States begin to mandate mental health education
Wednesday, January 02, 2019
The Centers for Disease Control and Prevention reported that more than 47,000 Americans killed themselves in 2017. The suicide rate has climbed 33 percent in the last two decades and lowered U.S. life expectancy. Suicide is now considered a public health emergency; it is the 10th leading cause of death in the U.S.
Additionally, a Vanderbilt University study reported that between 2007 and 2014 suicides among preteens have doubled in number, while hospital admissions for students between 5-17 years of age with suicidal thoughts increased.

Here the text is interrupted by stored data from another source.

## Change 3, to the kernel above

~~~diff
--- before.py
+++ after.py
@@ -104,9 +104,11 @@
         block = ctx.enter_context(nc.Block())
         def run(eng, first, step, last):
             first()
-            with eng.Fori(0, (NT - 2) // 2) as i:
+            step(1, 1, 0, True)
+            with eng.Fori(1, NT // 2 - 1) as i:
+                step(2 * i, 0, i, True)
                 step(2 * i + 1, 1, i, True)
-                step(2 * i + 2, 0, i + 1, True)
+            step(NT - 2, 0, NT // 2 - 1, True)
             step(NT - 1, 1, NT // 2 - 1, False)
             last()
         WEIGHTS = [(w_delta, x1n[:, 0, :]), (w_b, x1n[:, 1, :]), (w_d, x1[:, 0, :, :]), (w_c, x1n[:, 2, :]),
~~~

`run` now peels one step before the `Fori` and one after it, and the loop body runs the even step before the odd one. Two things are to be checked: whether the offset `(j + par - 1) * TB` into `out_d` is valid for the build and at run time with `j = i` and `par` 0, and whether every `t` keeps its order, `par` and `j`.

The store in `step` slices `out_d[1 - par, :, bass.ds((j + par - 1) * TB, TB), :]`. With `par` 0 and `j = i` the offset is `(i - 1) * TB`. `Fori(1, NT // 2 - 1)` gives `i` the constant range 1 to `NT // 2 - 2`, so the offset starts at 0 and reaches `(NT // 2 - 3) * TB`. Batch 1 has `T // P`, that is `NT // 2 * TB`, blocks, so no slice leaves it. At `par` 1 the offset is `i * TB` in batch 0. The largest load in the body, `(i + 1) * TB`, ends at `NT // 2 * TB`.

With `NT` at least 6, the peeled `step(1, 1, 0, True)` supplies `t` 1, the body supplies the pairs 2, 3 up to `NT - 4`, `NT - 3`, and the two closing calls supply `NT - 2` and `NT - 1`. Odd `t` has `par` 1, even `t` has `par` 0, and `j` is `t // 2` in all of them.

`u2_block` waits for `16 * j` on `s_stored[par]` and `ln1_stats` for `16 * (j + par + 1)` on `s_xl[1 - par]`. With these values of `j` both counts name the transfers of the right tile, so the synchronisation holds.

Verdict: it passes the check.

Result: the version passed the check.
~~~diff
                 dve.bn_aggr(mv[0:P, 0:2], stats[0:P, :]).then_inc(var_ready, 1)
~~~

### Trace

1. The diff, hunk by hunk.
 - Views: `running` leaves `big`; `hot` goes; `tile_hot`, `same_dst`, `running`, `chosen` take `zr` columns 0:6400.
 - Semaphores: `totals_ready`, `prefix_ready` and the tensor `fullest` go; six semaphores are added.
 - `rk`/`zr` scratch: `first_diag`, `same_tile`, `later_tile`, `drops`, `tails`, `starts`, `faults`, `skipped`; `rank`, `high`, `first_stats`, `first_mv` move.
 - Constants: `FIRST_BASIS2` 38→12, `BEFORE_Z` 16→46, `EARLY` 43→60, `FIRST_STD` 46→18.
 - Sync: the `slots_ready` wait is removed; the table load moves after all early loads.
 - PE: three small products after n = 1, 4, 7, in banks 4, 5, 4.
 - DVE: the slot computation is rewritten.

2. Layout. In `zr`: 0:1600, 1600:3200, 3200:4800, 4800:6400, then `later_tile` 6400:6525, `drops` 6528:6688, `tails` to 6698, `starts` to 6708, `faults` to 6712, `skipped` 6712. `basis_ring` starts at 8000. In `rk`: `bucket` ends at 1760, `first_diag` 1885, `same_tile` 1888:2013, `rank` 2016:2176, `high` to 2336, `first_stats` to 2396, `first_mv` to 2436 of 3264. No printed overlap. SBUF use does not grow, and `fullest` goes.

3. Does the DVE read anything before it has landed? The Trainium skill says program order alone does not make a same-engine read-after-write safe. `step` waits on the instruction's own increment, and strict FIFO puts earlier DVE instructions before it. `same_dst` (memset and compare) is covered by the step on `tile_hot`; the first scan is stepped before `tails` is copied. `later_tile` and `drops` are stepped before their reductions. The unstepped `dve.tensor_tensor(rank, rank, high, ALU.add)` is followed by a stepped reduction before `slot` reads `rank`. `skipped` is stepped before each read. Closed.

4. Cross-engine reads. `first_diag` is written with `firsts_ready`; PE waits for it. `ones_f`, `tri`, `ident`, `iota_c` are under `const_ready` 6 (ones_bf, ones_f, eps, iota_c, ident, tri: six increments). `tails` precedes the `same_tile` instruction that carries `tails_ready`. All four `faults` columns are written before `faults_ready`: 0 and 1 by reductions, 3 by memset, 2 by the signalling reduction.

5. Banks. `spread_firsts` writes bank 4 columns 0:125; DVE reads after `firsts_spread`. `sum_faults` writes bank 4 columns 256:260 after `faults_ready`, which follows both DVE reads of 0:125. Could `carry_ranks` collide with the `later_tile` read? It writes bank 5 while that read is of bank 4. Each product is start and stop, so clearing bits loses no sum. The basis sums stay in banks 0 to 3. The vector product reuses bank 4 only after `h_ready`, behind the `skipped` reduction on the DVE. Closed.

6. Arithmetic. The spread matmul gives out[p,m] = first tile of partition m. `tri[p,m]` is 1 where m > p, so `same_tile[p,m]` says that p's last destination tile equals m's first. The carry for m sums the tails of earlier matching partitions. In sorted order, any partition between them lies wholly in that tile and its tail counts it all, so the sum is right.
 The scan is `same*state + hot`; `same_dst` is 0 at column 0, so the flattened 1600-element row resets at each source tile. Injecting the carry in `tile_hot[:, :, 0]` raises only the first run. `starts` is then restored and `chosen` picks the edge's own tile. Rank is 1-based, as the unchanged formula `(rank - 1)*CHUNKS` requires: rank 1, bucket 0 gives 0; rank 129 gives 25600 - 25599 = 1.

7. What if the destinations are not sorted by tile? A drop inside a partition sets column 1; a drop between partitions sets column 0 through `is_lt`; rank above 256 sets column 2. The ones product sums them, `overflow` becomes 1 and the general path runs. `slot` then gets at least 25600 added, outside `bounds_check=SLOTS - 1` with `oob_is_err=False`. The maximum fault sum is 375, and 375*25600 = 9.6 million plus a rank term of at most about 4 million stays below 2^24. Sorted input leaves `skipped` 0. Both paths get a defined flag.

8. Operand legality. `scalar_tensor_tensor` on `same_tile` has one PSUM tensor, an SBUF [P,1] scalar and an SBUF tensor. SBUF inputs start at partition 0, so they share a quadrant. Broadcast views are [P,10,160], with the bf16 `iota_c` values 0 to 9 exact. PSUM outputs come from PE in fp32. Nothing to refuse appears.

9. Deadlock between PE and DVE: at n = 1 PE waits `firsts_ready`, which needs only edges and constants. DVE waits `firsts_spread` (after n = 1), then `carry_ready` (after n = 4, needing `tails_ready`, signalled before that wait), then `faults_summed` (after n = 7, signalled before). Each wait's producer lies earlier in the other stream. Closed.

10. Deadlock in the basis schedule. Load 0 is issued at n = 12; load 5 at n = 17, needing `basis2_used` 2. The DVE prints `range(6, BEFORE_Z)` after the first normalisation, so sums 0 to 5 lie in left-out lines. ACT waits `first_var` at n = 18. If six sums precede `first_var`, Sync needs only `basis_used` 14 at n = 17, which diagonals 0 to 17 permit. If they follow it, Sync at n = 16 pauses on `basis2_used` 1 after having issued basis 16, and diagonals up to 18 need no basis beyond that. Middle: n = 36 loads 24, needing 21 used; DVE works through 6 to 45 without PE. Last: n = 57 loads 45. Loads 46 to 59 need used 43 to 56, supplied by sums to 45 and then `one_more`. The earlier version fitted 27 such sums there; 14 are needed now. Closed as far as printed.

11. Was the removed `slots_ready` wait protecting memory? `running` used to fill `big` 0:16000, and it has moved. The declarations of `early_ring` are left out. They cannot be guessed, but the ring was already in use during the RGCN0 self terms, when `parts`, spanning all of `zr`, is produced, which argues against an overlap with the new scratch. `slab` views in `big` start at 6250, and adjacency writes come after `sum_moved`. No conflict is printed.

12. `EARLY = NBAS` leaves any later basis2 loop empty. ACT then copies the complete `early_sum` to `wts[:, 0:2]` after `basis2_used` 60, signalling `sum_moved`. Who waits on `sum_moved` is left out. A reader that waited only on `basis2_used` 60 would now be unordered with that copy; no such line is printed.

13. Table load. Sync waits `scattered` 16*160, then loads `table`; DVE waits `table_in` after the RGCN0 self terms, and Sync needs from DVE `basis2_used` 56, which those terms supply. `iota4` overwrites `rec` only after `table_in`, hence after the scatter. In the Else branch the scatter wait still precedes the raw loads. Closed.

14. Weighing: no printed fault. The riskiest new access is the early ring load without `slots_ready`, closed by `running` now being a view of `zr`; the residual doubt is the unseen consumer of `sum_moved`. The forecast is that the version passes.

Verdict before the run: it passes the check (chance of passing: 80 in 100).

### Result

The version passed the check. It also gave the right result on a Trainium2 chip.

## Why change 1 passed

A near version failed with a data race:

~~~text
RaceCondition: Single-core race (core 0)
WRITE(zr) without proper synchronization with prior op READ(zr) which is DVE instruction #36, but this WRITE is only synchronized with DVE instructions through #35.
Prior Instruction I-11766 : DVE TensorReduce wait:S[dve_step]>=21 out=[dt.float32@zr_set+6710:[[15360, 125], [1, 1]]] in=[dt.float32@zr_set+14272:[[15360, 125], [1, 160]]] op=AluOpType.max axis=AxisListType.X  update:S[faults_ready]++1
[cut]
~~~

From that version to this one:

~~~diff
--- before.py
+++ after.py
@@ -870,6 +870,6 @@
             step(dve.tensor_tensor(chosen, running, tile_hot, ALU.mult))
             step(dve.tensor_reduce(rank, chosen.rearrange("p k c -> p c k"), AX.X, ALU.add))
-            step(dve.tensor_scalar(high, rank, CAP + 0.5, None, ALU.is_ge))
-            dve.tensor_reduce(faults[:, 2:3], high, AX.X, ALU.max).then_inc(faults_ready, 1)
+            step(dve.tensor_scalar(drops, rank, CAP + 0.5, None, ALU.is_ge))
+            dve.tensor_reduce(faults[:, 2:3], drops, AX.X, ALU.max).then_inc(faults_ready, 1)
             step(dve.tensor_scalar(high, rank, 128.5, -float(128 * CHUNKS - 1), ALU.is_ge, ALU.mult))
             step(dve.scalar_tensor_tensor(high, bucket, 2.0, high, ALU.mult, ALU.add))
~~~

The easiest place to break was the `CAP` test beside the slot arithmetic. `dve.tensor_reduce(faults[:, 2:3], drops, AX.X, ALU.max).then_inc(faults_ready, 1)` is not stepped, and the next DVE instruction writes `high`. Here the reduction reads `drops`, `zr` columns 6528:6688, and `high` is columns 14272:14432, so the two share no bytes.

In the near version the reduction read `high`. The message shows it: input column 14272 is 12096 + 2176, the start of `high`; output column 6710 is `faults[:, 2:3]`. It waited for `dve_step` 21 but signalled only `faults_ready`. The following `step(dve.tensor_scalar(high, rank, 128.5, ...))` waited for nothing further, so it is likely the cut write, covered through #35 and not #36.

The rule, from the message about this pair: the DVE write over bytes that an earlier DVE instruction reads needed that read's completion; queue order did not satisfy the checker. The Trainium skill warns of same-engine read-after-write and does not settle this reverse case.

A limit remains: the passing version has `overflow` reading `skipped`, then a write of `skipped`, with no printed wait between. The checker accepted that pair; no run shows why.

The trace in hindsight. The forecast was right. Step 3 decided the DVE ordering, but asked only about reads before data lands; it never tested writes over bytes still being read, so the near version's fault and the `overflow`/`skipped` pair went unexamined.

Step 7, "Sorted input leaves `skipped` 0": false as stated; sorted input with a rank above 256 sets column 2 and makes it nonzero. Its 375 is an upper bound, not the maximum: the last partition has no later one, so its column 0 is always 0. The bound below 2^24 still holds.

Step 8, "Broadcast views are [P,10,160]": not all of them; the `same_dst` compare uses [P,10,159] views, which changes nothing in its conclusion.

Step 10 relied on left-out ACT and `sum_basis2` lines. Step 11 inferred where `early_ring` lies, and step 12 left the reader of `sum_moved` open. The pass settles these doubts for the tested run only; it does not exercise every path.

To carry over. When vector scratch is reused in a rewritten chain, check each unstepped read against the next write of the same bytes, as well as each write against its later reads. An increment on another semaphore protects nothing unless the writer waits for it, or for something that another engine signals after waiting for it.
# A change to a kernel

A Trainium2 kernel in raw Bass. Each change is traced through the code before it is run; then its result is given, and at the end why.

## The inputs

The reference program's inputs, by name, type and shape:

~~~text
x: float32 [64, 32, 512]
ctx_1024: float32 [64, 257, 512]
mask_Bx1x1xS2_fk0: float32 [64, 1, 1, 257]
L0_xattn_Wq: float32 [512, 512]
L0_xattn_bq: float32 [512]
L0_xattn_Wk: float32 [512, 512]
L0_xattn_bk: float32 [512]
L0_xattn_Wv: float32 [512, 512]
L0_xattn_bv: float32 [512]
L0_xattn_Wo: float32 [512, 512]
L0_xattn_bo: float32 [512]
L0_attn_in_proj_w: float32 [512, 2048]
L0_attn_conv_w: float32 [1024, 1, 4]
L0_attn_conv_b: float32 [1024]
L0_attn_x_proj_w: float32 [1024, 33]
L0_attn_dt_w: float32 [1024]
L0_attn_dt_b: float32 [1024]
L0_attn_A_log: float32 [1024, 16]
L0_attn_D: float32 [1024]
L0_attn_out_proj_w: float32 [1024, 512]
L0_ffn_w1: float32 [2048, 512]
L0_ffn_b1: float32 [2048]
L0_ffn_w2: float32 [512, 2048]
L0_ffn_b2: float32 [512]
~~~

Experts state that an overwhelming majority of our youth who commit suicide, over 90 percent, suffer from depression or other diagnosable forms of mental illness. Students who have some kind of mental illness are less likely to succeed in school as well.
With such ominous statistics staring us in the face, it is high time we have straight talk with our children about mental health.
New York and Virginia have become the first states to mandate that schools include mental health education in their curriculums. It is a step in the right direction, and other states should follow suit.
It’s never too early to learn, and these states have rightly identified that this knowledge is best absorbed when kids are young. Learning about mental health will increase students’ ability to recognize signs in themselves and others and get help in time.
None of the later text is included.